Money’s another factor, too. “We know the money’s not flowing like we’re used to—and it will again—but here we are and we have needs today. So what do you do today?” Kuchenbacker said.
For starters, she’s begun to look for the items that will last the longest. “I need to solve it today, not in three years or not when I can afford it,” Kuchenbacker said. “We’ve paid a little less money. We’ll have to replace it [the products] in the long run and it’s not the best financial deal, but it’s today’s deal.”
Facebook Marketplace and OfferUp have also been useful. Some items have scratches/dents, but you can also find nice items. “Put your money into the products that you need to, and save some money on some of the others,” Kuchenbacker said.
As an example, one of her EDs used OfferUp to purchase some furniture. “She got 12 pieces of furniture for under $500 that look like they’ve just come off the floor,” Kuchenbacker said. “She won executive director of the year for the company because of creative thinking like that.”
Nolan’s also working more closely with her suppliers and vendors. She recommended having regular check-ins with your distributors so they can advise you on what shortages they’re anticipating and you can buy ahead.
“We regularly interact and engage with our suppliers. We get monthly updates from all of our key distributors on some of the challenges that they’re seeing,” Nolan said. “For a lot of our core distributors, our partnership probably has grown leaps and bounds.”
And so many suppliers and vendors have been willing to go well above and beyond. “We have some of our distributors that had also never sourced PPE, and they were going out and trying to do that on behalf of their senior living customers. We saw that across the board,” she said.
Additionally, there wasn’t much pushback from the suppliers regarding the community’s safety protocols that were implemented. “They were doing everything they can, knowing that our resident and associate safety was of the highest importance to us,” said Nolan.
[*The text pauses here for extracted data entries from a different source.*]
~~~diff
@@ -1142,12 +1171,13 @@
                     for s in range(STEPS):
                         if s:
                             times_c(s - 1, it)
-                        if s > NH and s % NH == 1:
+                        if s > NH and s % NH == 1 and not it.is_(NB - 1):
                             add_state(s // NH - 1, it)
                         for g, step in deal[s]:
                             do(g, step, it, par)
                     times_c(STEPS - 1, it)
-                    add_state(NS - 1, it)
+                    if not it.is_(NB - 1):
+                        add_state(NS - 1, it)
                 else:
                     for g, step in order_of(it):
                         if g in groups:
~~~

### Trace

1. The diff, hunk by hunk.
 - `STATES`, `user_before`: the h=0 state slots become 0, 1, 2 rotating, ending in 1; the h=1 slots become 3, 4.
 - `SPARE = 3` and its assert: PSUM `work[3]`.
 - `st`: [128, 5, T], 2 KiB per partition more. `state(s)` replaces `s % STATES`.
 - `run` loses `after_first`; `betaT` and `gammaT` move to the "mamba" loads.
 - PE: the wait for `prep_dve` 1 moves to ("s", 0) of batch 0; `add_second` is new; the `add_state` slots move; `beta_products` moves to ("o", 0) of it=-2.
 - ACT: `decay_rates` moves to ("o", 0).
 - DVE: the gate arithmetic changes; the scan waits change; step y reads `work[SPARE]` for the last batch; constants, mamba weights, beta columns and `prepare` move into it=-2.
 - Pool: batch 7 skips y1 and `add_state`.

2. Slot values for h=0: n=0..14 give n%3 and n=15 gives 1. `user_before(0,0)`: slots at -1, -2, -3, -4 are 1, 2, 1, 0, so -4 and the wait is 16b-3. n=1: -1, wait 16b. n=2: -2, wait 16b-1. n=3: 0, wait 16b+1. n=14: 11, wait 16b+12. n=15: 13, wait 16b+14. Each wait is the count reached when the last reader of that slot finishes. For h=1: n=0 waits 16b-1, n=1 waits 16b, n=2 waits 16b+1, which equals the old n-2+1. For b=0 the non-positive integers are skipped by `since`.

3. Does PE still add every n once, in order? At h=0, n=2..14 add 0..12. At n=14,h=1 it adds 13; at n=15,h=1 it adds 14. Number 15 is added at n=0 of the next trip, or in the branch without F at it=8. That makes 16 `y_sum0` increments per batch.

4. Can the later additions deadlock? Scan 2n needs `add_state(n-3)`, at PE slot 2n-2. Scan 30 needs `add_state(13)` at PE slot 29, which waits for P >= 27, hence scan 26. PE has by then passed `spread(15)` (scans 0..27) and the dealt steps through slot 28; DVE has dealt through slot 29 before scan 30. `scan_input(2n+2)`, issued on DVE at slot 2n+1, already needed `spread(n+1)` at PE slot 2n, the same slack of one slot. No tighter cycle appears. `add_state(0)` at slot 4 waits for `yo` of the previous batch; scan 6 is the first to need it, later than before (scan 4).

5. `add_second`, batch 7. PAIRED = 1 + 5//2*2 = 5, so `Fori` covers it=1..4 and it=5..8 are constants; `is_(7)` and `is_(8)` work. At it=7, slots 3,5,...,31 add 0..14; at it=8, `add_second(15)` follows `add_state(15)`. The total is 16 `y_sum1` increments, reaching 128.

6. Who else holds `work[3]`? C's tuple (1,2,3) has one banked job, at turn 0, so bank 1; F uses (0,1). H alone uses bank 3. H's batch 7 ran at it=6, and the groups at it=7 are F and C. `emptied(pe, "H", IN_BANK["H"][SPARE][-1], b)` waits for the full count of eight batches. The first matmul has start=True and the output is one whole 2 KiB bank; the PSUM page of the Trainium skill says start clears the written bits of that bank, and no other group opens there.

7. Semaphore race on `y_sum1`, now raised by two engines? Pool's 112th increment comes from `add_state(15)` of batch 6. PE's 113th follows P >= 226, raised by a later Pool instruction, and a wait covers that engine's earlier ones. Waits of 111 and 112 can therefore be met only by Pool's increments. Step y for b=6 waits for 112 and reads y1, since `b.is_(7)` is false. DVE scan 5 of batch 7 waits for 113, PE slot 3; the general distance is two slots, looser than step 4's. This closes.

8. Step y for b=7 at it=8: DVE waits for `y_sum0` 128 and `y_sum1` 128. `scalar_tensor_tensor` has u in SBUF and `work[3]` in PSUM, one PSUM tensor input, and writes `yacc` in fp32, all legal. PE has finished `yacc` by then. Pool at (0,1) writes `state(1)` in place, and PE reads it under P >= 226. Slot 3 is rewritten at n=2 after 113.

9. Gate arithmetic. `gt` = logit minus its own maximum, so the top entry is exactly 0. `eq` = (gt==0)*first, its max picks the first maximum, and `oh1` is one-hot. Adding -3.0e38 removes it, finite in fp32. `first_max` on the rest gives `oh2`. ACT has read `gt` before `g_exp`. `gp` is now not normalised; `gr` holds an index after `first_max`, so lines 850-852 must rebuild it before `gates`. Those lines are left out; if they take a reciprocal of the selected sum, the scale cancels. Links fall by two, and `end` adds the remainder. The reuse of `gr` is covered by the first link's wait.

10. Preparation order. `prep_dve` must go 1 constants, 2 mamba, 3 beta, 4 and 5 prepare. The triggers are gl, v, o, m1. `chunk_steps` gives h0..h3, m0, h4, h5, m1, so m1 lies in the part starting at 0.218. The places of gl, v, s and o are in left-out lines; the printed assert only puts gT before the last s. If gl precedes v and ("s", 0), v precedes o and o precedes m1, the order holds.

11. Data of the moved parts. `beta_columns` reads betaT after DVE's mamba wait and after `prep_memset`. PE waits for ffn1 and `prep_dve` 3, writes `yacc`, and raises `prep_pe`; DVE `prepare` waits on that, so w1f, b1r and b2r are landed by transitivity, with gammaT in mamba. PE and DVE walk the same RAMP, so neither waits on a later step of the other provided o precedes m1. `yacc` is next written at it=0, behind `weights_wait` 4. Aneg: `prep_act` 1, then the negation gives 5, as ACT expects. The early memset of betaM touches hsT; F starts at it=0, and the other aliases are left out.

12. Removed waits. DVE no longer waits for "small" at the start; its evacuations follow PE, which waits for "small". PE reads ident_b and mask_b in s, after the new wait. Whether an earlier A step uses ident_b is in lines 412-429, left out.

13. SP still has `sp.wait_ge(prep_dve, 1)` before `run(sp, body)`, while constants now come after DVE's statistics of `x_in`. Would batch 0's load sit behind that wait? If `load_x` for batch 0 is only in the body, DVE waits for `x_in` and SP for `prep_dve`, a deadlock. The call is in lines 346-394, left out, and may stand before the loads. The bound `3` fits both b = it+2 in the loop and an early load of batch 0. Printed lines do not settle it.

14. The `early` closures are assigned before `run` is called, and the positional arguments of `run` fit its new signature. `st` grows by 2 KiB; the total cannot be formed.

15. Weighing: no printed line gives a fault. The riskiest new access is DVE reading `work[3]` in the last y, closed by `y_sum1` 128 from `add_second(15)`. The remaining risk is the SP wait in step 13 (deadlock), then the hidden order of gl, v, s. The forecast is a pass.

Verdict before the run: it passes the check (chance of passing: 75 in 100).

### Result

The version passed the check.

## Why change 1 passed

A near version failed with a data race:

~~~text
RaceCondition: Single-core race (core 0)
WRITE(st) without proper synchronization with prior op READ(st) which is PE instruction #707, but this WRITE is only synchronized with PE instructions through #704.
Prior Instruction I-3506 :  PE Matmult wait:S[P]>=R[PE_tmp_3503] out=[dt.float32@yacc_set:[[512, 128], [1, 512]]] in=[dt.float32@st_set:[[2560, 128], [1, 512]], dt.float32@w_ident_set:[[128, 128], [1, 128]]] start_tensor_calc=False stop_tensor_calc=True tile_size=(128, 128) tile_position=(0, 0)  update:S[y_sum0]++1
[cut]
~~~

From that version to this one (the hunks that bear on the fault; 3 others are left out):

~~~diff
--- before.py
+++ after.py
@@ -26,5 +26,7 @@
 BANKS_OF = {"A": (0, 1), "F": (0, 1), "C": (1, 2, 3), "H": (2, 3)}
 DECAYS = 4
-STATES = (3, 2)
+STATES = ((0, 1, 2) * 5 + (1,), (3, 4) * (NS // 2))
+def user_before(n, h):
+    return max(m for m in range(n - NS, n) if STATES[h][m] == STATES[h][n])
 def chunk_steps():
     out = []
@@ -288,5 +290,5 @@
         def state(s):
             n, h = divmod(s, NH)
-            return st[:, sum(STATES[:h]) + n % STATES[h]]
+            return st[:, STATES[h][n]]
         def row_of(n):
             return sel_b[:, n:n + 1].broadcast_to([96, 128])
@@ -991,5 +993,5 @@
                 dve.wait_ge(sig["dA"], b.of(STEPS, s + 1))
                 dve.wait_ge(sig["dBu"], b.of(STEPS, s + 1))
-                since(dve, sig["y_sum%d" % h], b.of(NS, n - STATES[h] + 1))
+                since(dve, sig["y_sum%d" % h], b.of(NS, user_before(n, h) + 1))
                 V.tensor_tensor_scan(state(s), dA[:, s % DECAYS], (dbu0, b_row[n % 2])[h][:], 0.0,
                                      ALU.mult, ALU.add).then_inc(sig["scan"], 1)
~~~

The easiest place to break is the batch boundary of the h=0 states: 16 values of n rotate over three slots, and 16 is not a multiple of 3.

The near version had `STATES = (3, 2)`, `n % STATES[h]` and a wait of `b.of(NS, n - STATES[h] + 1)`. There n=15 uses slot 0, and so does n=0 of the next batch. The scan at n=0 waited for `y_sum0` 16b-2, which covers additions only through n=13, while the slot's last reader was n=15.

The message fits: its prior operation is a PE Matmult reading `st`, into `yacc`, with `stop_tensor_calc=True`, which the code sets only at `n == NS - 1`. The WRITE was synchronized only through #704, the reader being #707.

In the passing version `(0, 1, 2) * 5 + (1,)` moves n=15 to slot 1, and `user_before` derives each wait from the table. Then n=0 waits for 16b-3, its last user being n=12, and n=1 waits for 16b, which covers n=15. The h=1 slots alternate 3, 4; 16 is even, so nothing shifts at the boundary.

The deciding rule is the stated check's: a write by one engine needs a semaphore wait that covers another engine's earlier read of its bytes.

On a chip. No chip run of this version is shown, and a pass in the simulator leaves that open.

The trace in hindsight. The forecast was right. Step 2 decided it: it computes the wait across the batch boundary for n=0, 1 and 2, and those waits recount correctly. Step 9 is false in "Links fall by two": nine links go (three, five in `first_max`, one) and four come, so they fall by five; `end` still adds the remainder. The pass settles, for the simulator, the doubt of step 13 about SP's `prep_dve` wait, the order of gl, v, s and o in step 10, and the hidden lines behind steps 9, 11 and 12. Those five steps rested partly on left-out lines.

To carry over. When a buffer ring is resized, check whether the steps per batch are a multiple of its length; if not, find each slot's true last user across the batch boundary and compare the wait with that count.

But she expressed the importance of transparency and real-time updates from distributors. For example, if they don’t have the product you need, who does?
“One of the things that we all need to be doing is pushing our distributors to provide more real-time information. There is nothing more frustrating than steering communities to buy x, y and z products and then not knowing if one distributor warehouse had it or not. We need that visibility,” Nolan said. “They’ll will be future business when that honesty and that trust and that partnership is formed.”
So because of that uncertainty—and supply chain issues in general—Nolan recommends having alternatives.
“Instead of having a sole source agreement—where we’re always going to the same distributor for a certain category—we’ve started to dual source almost across the board. We need to have secondary options in place,” Nolan said. “Having substitutes lined up is really important.”
That will only help you better help your communities—especially since, as Nolan pointed out, these communities are often buying products to support their immediate needs.
And you need to keep them updated on supply chain issues and shortages as you learn about those. That way, your care teams know what’s going on and they can make the best decisions for their communities.
“For us, communication is key,” Nolan said. “But you can’t do it without a strong communication tool, which I think is different for everybody, whether it’s an email or a call…As long as we can keep those messages front and center, it’s worked really well for us.”
And be open to new ideas. Kuchenbacker tells her associates, “‘If you got a better idea, bring it to me. If you have a question, let’s talk about it’,” she said. It’s all about “communication, some guidance and if they’ve got a better idea, just [creating] that environment of being able to have that conversation.”